Estimated savings: 30-50% on input tokens for runs with 5+ agents.

2. Guardian Fast-Path (A2)

When Guardian approves with 0 issues, skip Skeptic/Sage/Trickster. This saves 2-3 agent calls per cycle. See archeflow:orchestration skill, rule A2.

Typical savings: $0.30-0.80 per skipped cycle (depending on models).

3. Explorer Cache

Reuse recent Explorer research instead of re-running. See archeflow:orchestration skill, Explorer Cache section.

Typical savings: $0.02-0.05 per cache hit (haiku Explorer).
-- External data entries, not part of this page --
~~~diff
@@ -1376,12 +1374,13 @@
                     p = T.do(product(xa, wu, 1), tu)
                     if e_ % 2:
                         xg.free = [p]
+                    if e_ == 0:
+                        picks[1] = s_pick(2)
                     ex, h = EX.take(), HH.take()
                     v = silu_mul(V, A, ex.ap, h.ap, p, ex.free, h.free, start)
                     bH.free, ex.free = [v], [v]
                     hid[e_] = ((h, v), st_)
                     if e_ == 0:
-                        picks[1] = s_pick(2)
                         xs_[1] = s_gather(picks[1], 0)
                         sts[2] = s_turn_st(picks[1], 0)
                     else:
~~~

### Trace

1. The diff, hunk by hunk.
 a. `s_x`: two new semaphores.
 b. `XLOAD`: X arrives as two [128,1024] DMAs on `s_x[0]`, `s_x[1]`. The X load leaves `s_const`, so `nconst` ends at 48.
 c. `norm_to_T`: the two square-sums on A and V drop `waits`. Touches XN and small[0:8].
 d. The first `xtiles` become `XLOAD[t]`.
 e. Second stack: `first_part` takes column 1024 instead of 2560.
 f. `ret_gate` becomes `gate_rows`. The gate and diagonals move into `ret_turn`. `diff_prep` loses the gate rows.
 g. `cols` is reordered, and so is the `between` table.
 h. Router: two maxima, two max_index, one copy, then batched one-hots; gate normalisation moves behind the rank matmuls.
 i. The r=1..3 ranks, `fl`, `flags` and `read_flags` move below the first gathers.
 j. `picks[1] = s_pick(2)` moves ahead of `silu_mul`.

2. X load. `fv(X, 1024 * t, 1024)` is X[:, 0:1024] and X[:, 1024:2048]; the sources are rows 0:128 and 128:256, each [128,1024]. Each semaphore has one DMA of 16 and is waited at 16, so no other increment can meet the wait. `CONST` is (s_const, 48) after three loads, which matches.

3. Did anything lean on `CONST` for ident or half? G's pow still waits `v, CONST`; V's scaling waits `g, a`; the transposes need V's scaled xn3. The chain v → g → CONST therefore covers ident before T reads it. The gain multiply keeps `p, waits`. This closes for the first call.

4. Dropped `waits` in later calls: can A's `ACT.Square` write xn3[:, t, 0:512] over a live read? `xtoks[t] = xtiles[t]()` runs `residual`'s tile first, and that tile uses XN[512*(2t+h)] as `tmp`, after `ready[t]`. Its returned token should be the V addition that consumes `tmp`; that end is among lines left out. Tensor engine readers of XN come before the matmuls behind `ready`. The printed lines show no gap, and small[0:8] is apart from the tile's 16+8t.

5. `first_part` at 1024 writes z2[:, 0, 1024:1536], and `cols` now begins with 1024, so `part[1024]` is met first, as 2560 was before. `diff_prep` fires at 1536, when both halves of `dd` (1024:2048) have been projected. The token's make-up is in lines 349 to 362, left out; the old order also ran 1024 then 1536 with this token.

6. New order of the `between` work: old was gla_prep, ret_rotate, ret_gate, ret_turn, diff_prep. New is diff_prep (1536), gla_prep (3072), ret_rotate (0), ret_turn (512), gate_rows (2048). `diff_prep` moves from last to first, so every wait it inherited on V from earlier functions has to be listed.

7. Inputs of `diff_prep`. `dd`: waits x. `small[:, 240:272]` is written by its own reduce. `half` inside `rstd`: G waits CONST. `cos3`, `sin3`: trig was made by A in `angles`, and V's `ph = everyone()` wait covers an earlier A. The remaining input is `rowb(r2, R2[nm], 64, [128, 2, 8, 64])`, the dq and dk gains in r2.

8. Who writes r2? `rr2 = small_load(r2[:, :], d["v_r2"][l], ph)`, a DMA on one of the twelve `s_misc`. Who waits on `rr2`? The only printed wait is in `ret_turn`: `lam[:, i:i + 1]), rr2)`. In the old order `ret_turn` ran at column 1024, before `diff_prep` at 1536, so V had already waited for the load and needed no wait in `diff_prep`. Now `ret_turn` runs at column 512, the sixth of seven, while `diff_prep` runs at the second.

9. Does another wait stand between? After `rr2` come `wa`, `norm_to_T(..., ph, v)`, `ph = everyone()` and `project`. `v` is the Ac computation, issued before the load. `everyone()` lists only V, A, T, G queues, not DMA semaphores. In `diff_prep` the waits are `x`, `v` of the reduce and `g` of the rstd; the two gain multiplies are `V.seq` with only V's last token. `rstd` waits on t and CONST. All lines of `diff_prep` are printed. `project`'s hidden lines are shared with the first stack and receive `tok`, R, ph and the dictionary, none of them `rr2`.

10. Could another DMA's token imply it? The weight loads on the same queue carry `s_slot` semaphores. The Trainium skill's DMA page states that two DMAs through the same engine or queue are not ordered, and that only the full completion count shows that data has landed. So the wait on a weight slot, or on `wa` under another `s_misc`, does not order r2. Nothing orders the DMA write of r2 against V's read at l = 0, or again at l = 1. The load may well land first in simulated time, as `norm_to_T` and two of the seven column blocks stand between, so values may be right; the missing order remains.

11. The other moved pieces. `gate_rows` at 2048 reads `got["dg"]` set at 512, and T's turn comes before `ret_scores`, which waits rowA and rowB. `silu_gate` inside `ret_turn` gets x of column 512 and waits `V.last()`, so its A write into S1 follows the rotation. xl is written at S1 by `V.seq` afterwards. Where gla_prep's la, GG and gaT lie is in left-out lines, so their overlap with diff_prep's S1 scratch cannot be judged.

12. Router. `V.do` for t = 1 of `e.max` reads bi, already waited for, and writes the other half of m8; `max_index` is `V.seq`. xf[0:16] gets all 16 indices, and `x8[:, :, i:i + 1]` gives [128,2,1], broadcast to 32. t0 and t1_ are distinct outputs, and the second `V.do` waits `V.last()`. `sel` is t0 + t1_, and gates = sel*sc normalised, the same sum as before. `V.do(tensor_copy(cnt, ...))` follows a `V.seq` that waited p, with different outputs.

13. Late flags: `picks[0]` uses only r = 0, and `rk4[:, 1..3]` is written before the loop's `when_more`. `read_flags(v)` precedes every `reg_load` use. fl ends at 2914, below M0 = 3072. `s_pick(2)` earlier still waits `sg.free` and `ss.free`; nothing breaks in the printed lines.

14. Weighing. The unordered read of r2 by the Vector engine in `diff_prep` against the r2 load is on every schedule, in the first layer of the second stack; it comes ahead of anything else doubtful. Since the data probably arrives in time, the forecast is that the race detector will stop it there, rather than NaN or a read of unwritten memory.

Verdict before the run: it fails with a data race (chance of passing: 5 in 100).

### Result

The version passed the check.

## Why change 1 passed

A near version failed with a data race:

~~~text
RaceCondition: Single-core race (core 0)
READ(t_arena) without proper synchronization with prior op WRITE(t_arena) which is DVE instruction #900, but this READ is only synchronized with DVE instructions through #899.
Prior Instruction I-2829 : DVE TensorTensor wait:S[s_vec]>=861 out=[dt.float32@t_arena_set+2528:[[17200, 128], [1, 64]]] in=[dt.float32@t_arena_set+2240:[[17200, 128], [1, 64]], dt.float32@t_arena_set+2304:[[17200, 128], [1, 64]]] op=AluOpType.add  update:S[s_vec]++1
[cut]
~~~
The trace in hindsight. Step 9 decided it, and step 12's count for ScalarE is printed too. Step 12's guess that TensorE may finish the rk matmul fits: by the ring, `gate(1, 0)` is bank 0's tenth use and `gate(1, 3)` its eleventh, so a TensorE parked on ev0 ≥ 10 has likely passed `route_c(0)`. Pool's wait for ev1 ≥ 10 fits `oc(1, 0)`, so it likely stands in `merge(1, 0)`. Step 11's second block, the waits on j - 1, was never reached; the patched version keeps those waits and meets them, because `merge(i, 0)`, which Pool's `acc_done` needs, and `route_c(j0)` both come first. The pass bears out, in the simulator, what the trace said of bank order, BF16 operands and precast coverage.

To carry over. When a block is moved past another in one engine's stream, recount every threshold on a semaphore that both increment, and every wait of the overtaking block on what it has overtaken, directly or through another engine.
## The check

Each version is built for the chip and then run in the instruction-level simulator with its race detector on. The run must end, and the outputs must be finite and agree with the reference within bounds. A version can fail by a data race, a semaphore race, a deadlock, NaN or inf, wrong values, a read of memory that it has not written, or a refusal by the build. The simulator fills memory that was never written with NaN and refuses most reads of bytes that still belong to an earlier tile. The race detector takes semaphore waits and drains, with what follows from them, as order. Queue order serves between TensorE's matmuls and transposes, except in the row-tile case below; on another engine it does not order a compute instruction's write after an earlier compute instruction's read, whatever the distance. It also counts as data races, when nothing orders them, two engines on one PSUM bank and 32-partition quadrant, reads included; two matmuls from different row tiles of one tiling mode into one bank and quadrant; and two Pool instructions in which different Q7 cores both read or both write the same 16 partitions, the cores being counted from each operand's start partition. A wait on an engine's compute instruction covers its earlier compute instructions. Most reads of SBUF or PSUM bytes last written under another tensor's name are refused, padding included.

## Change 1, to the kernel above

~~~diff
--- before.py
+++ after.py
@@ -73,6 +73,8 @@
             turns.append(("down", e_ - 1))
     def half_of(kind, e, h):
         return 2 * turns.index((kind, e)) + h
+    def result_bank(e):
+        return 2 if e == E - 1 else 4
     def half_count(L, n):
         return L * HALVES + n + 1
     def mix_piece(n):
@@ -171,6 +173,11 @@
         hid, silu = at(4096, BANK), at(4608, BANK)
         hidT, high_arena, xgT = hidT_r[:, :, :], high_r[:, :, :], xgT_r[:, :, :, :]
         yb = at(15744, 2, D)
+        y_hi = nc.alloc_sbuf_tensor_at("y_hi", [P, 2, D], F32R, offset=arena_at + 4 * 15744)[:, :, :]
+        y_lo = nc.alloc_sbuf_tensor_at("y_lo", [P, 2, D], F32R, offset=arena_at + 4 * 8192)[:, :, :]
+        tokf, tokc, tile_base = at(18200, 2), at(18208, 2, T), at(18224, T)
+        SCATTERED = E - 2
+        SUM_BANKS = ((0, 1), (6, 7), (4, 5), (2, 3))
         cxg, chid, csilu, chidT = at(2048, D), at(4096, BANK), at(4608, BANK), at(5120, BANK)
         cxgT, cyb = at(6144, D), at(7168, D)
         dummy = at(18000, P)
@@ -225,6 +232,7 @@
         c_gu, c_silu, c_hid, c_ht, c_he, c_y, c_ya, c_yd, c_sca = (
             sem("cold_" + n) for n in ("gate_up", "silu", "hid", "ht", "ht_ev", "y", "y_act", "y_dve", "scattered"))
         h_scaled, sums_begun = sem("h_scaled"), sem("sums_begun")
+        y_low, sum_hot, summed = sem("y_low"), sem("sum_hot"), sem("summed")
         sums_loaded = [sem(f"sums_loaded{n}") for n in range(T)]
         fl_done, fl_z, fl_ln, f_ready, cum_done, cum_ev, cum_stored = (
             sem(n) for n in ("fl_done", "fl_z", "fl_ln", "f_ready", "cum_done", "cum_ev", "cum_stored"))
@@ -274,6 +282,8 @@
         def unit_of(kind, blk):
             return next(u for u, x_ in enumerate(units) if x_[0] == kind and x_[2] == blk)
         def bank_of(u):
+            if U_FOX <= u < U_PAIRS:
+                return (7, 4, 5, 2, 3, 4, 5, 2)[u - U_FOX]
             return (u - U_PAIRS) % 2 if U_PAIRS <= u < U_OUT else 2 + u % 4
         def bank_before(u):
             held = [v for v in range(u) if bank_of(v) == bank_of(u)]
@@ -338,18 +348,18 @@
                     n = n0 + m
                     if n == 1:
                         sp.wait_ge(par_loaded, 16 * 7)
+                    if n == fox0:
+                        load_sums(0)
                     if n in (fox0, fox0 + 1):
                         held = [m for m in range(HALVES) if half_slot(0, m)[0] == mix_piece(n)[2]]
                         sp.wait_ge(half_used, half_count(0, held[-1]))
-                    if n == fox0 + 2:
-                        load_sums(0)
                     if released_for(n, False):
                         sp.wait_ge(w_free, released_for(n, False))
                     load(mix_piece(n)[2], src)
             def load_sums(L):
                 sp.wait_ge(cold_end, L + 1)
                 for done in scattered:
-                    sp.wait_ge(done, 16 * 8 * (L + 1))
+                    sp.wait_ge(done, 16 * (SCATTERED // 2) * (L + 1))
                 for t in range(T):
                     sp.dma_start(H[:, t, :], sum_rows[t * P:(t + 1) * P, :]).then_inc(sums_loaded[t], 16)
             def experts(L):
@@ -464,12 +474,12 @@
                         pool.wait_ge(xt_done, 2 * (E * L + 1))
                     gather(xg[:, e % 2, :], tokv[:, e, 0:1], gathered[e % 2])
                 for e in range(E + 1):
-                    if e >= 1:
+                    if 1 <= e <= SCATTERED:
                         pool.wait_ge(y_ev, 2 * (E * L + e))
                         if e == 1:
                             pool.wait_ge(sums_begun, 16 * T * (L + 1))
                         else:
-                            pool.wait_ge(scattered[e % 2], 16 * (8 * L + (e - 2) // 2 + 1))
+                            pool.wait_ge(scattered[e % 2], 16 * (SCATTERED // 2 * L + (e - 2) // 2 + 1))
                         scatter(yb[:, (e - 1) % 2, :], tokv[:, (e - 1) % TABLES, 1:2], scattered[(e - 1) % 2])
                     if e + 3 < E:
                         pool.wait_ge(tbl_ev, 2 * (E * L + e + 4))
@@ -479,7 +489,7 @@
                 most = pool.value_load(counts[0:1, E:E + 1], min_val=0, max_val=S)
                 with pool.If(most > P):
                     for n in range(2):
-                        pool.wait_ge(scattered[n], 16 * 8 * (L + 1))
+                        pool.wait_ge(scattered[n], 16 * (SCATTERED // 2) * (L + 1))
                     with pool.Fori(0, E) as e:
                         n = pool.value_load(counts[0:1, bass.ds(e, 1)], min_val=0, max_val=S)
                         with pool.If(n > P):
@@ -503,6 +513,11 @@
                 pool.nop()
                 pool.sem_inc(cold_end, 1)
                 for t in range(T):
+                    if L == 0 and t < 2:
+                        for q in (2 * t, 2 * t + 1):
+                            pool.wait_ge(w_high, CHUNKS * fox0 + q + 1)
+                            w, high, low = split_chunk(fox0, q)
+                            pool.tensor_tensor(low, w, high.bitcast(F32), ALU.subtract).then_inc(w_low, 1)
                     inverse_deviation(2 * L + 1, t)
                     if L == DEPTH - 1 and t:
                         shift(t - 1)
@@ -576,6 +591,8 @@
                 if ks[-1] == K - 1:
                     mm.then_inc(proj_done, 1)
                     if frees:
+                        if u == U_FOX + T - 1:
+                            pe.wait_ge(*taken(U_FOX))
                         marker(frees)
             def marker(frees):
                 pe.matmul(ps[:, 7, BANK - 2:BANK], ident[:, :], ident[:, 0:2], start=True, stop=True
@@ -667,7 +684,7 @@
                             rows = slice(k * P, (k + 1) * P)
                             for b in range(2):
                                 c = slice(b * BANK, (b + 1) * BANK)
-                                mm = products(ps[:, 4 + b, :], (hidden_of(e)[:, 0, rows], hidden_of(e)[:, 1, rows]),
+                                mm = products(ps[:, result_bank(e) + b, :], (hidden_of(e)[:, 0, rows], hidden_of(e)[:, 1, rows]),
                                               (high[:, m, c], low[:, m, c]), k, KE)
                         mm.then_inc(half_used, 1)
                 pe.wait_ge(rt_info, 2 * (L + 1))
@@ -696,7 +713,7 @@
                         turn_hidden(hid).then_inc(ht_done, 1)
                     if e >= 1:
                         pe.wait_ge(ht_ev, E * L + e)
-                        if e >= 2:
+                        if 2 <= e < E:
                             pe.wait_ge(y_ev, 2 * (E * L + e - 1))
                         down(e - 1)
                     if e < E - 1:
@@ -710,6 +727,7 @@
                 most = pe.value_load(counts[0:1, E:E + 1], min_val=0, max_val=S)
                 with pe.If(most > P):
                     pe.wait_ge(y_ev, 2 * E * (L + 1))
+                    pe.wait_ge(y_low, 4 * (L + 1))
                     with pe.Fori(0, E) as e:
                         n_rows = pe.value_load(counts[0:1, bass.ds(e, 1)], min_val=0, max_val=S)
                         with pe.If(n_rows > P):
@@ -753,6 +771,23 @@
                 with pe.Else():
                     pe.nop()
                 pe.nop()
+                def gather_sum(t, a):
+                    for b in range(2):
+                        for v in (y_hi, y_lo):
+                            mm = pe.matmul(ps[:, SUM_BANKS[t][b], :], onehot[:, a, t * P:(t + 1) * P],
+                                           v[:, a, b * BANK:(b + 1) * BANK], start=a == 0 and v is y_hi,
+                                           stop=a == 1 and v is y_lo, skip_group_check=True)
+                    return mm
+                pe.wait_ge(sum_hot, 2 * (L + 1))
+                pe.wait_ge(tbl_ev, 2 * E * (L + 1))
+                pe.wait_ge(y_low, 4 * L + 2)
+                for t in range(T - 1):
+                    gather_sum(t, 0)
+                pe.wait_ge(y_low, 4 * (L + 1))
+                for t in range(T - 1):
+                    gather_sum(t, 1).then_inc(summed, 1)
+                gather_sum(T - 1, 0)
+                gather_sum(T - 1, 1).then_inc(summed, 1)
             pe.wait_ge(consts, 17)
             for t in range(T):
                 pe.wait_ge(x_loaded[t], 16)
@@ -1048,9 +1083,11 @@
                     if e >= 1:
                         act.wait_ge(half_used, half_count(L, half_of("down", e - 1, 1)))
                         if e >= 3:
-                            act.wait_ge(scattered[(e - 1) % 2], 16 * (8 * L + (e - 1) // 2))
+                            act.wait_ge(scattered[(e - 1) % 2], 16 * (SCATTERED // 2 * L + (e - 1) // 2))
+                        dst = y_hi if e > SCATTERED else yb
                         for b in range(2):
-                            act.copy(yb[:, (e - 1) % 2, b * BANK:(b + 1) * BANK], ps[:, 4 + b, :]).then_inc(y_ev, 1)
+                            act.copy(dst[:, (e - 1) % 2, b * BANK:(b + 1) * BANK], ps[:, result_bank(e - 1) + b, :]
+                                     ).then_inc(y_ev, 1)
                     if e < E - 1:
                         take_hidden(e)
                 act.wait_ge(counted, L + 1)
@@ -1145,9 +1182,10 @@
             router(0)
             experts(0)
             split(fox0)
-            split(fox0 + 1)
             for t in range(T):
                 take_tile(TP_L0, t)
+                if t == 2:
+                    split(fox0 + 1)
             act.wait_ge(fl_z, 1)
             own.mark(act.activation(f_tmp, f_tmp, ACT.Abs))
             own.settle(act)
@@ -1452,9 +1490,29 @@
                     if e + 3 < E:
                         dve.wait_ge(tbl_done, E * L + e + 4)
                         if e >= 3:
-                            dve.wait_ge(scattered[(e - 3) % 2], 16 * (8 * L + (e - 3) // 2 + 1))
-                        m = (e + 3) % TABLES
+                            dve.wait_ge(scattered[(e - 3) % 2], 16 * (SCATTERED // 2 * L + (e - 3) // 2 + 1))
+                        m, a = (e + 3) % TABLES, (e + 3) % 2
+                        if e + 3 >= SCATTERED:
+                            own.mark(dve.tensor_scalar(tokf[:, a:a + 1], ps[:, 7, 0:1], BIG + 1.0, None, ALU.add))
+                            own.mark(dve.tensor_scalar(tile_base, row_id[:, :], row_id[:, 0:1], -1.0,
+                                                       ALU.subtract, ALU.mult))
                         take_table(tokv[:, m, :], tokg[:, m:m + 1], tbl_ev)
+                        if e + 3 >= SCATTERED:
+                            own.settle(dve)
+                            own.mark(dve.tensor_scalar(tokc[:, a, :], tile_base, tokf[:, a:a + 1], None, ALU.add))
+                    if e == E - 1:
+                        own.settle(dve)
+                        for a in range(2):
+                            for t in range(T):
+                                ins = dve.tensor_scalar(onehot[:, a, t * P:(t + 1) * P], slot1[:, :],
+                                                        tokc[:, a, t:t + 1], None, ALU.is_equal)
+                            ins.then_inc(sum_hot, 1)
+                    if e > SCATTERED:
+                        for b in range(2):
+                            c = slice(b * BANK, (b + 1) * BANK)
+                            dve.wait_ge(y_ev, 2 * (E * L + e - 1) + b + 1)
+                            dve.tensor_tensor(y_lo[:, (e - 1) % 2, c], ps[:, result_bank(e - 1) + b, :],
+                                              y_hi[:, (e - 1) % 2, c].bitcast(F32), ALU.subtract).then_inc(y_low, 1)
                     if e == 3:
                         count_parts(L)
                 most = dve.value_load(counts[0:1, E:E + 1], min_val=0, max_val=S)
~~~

4. Batches API for Bulk Operations

When running consistency checks, validation passes, or other non-time-sensitive work across multiple files, use the Batches API (50% discount):

# Mark agents as batch-eligible in team presets
batch_eligible:
  - guardian    # Structured review, can wait
  - skeptic    # Challenge generation, can wait

Only use batches when the user is not waiting for real-time results (overnight runs, autonomous mode).

5. Early Termination

If the first cycle produces a clean Guardian pass (A2 fast-path) AND the Maker's self-review checklist is clean, skip the remaining cycles even if max_cycles > 1. This avoids spending tokens on unnecessary verification.

Daily Cost Tracking

Across runs, maintain a daily cost ledger:

.archeflow/costs/<YYYY-MM-DD>.jsonl

Each line is one run's cost summary:

{"run_id":"2026-04-03-der-huster","cost_usd":1.45,"tokens_input":95000,"tokens_output":33000,"models":{"haiku":2,"sonnet":3},"domain":"writing"}
{"run_id":"2026-04-03-auth-refactor","cost_usd":2.10,"tokens_input":120000,"tokens_output":45000,"models":{"haiku":3,"sonnet":2},"domain":"code"}

Daily budget enforcement reads this file to check daily_usd limits before starting new runs.

Cost Report Command

# Show today's costs
./lib/archeflow-costs.sh today

# Show costs for a date range
./lib/archeflow-costs.sh 2026-04-01 2026-04-03

# Show costs for a specific run
./lib/archeflow-costs.sh run 2026-04-03-der-huster

Integration with Other Skills

  • orchestration: Calls pre-agent and post-agent budget checks. Includes cost summary in orchestration report.
  • process-log: Cost data is embedded in agent.complete and run.complete events. No separate cost events needed.
  • domains: Reads model_overrides from the active domain to determine effective model per agent.
  • autonomous-mode: Enforces budget strictly (no prompts — just stop on budget exceeded). Uses daily budget to limit overnight spend.
  • workflow-design: Custom workflows can specify per-phase model assignments that override domain defaults.

Design Principles

  1. Track always, enforce optionally. Cost data is in every event regardless of whether a budget is set. Budget enforcement is opt-in.
  2. Estimate before spend. Always estimate before spawning an agent. Surprises are worse than slightly inaccurate estimates.
  3. Cheapest model that works. Default to haiku. Upgrade to sonnet only when the task demonstrably needs it. Opus is user-opt-in only.
  4. Transparent. Every cost shows up in the orchestration report. No hidden token spend.
  5. Learn from history. After enough runs, replace estimates with actual averages from metrics.jsonl.